Así lo establece la STS 240/2026, de 14 de enero, en la que el Alto Tribunal vuelve a aclarar el alcance del artículo 17.5 de la Ley de Propiedad Horizontal, la norma que regula la instalación de puntos de recarga en garajes comunitarios y que fue introducida para facilitar su implantación y evitar bloqueos injustificados por parte de las comunidades.

En la sentencia se analiza el caso de una comunidad de vecinos en la que varios propietarios instalaron puntos de recarga para el coche eléctrico en sus plazas individuales de garaje. Una vecina impugnó las obras alegando que el cableado había atravesado elementos comunes (como el forjado) sin autorización de la junta. 

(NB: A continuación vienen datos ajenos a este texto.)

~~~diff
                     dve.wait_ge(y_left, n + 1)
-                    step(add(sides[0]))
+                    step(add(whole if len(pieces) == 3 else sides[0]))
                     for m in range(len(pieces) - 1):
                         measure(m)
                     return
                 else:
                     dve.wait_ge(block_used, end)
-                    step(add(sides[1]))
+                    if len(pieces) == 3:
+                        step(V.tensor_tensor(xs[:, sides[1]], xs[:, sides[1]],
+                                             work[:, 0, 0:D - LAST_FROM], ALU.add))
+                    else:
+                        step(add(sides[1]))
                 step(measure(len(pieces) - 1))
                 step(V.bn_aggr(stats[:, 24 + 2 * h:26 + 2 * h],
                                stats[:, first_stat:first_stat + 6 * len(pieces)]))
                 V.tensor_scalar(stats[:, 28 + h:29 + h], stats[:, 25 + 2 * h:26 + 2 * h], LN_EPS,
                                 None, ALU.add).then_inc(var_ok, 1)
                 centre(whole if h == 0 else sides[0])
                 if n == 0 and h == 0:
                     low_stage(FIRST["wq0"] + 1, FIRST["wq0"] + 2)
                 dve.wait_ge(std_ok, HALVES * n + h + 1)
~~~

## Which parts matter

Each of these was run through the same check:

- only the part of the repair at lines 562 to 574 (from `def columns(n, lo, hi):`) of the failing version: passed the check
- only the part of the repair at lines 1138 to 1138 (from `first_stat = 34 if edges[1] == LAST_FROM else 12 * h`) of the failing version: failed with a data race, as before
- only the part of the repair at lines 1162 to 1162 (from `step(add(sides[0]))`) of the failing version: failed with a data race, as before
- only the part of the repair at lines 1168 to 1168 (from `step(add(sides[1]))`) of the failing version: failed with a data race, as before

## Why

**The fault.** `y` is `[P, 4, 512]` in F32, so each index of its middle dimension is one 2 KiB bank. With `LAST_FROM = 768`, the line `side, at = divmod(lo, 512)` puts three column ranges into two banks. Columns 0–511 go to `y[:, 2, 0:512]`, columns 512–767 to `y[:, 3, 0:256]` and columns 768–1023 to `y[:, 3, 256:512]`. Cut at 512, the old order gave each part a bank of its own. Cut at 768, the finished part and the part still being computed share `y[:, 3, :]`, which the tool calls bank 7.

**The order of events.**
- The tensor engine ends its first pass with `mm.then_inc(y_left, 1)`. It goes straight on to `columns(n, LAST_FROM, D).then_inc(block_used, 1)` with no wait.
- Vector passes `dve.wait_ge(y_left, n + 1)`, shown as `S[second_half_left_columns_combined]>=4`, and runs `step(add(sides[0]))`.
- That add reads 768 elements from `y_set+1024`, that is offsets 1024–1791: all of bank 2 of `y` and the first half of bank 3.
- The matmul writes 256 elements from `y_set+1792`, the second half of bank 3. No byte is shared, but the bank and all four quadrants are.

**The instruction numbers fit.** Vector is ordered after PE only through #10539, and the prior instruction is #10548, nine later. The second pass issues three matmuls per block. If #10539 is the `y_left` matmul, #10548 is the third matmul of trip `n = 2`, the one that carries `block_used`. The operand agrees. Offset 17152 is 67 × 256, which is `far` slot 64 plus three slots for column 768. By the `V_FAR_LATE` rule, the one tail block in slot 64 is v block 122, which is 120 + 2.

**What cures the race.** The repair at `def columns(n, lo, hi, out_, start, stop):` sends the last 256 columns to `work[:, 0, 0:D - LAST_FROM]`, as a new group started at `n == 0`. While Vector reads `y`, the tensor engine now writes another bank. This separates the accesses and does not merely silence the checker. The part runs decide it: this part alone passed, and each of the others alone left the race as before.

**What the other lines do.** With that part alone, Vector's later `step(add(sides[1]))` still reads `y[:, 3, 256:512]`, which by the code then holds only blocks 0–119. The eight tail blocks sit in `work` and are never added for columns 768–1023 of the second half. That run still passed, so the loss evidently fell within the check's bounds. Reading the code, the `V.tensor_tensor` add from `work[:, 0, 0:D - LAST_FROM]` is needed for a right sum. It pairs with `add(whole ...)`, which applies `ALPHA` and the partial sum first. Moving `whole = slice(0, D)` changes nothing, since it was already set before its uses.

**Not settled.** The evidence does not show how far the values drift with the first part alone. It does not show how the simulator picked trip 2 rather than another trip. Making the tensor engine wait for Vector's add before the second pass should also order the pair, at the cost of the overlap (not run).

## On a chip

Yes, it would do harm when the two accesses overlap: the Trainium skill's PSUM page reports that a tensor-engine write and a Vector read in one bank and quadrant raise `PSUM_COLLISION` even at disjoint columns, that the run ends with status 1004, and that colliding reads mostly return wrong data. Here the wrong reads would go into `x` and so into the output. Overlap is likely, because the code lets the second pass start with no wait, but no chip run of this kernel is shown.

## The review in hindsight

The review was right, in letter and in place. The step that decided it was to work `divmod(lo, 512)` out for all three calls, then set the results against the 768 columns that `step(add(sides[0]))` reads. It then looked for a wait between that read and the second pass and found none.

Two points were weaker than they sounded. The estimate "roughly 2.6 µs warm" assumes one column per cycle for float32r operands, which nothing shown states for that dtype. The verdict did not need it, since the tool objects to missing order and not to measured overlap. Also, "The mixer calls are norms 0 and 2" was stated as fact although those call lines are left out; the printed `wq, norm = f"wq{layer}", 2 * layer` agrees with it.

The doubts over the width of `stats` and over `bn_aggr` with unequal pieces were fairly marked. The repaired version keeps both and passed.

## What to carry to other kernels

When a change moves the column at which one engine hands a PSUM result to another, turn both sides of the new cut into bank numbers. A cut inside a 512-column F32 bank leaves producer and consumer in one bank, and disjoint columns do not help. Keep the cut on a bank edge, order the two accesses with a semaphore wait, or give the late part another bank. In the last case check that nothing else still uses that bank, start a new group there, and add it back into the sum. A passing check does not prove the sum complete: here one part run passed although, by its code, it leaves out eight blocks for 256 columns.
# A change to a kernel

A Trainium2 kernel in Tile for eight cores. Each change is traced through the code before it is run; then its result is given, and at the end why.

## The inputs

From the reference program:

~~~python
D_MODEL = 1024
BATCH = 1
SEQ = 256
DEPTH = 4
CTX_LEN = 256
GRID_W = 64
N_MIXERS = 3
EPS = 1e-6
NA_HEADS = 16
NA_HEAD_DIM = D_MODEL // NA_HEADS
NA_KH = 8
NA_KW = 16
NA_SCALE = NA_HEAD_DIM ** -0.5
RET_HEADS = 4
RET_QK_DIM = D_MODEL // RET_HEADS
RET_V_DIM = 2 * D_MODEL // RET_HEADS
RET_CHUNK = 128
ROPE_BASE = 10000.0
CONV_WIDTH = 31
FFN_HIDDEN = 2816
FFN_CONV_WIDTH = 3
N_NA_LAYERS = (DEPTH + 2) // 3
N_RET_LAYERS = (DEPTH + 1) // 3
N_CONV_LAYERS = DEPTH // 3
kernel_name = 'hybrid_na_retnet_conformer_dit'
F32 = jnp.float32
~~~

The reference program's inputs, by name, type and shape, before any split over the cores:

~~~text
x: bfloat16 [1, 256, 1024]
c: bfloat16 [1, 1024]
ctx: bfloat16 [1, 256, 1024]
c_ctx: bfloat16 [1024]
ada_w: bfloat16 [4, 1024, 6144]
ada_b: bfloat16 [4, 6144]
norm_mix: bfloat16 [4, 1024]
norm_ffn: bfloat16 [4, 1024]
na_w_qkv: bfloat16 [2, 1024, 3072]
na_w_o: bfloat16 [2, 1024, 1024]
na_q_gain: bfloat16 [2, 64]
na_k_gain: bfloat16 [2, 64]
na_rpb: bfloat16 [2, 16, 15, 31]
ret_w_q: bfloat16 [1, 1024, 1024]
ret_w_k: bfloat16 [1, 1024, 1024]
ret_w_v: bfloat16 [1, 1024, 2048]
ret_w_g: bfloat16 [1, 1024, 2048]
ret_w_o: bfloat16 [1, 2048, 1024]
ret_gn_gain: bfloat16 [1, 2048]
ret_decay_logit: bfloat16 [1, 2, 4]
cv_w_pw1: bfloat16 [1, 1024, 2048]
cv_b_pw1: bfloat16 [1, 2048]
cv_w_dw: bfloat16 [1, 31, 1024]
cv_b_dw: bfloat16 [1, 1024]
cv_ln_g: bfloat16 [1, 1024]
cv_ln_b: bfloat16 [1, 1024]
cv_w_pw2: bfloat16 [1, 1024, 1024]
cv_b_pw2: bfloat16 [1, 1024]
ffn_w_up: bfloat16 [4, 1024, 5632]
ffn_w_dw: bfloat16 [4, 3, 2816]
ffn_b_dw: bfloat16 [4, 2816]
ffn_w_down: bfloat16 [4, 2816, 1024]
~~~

El artículo 17.5 de la LPH permite la instalación del punto de recarga sin necesidad de autorización

El Supremo recuerda que el artículo 17.5 de la Ley de Propiedad Horizontal establece de forma expresa que la instalación de un punto de recarga para uso privado en una plaza individual solo requiere comunicación previa a la comunidad, siendo el coste asumido íntegramente por el interesado.

Artículo 17.5 de la LPH | BOE
Artículo 17.5 de la LPH | BOE 

Según explica la sentencia, la ley no diferencia si las instalaciones afectan o no a elementos comunes, porque el legislador fue consciente de que el cableado eléctrico necesariamente debe discurrir por zonas comunes en los garajes comunitarios. Por ello, insiste en que la mera utilización accesoria de elementos comunes no convierte la instalación en ilegal, salvo que exista una afectación innecesaria o desproporcionada, un perjuicio concreto para otros propietarios o un riesgo para la seguridad del edificio.

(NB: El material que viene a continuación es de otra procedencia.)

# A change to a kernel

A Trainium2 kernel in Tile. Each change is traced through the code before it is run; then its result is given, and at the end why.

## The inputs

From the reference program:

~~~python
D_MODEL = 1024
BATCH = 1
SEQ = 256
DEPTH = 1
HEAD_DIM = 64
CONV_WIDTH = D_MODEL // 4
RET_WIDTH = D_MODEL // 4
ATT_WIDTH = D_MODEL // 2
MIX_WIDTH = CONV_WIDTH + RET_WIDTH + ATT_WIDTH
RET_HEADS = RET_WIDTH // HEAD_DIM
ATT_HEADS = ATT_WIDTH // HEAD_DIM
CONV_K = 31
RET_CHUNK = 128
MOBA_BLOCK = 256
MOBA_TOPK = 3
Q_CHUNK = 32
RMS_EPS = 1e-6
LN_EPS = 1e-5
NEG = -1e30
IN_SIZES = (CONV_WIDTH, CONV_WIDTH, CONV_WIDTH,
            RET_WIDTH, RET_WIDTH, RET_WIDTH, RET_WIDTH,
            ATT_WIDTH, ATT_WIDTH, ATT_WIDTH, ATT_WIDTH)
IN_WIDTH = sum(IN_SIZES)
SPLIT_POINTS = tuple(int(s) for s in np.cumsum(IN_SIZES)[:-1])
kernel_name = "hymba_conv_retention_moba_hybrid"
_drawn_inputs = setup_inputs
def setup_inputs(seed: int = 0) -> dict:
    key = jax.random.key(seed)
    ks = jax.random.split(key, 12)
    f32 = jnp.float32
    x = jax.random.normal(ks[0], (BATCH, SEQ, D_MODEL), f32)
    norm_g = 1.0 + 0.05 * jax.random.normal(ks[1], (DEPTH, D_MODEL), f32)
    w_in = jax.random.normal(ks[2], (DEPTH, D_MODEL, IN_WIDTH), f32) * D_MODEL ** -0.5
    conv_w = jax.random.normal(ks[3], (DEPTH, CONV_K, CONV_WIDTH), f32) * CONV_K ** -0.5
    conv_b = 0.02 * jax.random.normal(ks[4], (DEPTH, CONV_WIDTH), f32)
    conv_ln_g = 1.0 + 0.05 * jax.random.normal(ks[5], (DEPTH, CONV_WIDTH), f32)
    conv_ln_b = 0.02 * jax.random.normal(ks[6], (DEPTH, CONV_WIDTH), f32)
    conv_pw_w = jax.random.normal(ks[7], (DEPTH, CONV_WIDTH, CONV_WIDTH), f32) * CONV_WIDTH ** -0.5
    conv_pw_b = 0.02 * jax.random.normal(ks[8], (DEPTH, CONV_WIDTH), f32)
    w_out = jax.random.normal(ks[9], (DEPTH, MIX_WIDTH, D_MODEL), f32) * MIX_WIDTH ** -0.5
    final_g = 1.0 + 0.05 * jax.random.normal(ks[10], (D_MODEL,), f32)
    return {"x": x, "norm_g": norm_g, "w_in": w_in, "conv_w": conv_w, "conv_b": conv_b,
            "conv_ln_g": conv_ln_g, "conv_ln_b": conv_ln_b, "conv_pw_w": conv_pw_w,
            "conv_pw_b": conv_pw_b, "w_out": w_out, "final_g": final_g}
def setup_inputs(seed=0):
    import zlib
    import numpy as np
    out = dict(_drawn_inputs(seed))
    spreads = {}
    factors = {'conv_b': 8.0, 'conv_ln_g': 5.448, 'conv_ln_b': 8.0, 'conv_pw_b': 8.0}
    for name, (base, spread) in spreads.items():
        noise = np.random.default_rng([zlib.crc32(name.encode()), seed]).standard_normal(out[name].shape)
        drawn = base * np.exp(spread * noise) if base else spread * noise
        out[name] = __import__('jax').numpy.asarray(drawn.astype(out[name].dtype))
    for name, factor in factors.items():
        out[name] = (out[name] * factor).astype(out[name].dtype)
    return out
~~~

Para ello, aunque no requiere una forma específica, la comunicación debe ser suficiente para que la comunidad conozca el trazado y los detalles esenciales de la obra, permitiendo verificar que no hay perjuicios desproporcionados.

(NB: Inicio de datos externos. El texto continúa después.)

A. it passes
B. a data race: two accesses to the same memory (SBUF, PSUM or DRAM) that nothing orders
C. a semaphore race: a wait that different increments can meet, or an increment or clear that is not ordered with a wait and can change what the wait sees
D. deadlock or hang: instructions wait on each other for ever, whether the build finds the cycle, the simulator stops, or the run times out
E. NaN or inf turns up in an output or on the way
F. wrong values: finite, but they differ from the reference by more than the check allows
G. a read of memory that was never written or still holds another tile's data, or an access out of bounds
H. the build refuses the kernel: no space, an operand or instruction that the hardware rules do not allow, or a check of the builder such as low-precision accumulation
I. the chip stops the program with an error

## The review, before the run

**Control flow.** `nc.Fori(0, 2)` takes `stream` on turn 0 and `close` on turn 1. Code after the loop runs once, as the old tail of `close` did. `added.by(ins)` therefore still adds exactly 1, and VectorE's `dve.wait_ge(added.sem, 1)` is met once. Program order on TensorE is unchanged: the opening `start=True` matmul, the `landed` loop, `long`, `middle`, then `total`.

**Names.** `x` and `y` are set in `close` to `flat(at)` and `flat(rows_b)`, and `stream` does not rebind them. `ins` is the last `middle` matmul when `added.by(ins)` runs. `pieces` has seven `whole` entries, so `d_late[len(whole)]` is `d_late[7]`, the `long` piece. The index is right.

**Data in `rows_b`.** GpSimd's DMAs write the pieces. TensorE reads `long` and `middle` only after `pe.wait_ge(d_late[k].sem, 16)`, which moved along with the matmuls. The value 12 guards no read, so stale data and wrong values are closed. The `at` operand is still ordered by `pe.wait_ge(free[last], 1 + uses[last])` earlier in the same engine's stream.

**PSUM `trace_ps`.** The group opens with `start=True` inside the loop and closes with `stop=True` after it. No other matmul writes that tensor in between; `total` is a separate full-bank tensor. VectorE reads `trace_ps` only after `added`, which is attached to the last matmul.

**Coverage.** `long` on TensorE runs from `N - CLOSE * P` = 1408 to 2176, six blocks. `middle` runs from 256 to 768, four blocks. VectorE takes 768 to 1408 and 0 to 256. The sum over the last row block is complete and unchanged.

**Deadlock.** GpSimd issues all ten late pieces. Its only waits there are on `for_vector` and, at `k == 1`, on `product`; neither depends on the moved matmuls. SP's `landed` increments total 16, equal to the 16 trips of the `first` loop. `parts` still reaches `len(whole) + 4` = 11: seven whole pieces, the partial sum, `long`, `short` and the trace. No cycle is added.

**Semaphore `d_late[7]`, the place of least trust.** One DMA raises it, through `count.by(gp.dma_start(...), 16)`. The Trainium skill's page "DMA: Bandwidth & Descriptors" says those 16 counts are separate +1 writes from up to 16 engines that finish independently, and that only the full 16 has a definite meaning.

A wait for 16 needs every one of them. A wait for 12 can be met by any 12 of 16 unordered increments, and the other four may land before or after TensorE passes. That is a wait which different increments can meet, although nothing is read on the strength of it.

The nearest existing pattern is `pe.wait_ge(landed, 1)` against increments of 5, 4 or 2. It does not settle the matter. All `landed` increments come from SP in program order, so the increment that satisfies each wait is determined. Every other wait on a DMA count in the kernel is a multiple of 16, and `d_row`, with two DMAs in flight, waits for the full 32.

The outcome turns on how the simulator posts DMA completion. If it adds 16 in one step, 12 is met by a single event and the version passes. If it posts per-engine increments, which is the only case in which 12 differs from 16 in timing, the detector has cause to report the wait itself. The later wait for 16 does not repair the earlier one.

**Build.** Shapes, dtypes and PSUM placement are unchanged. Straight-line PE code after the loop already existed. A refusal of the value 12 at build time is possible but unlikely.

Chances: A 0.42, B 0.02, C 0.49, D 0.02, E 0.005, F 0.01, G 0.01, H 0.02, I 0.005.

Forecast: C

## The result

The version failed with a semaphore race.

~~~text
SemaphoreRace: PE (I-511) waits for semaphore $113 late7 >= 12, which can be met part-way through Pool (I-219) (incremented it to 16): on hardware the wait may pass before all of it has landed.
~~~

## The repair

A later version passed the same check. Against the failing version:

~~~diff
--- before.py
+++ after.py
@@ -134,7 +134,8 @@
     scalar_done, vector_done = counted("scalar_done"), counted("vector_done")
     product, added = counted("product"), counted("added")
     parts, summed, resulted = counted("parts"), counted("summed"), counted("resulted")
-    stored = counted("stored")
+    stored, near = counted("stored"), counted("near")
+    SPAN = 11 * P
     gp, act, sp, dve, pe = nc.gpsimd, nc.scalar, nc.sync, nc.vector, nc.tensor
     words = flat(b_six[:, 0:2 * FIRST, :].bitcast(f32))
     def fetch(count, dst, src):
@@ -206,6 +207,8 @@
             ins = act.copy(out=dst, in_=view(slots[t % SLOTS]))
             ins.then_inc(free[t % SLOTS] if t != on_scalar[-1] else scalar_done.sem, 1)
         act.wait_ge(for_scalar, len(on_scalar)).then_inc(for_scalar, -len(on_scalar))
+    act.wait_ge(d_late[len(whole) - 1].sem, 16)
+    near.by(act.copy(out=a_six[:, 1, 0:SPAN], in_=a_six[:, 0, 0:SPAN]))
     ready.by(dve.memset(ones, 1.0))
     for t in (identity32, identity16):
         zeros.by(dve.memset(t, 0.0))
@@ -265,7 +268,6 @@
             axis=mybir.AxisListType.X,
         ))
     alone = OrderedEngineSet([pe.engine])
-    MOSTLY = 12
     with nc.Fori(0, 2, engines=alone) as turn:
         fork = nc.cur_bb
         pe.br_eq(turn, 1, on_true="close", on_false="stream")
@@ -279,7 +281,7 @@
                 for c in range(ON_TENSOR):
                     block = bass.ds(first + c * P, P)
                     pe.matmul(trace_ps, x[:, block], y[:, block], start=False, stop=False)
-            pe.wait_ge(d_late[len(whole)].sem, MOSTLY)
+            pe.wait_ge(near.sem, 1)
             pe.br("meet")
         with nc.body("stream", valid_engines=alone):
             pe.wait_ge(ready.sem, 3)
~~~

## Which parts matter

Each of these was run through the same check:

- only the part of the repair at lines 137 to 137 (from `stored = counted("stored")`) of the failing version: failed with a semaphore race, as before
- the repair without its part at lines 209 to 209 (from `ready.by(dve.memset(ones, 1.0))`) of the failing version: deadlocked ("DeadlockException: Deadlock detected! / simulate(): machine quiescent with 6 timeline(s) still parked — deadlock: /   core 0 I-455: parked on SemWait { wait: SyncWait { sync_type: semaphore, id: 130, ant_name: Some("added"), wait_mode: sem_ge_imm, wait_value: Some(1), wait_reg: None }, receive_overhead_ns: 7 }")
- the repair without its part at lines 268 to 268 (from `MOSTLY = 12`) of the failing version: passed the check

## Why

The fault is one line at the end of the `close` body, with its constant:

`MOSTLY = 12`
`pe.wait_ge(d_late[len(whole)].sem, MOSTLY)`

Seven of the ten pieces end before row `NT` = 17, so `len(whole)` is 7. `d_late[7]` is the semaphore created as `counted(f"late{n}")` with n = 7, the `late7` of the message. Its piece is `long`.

Esta interpretación no es nueva. El Supremo se apoya de forma expresa en su sentencia 1745/2015, de 1 de diciembre, en la que ya fijó doctrina al señalar que la instalación de puntos de recarga queda al margen del régimen general de mayorías de la comunidad, precisamente para evitar vetos que frustren los objetivos de eficiencia energética.

El Supremo subraya que interpretar el artículo 17.5 de forma restrictiva, exigiendo autorizaciones comunitarias adicionales, vaciaría de contenido la norma y frustraría su finalidad, contraviniendo los criterios de interpretación del artículo 3.1 del Código Civil, que obliga a atender al espíritu y finalidad de las leyes.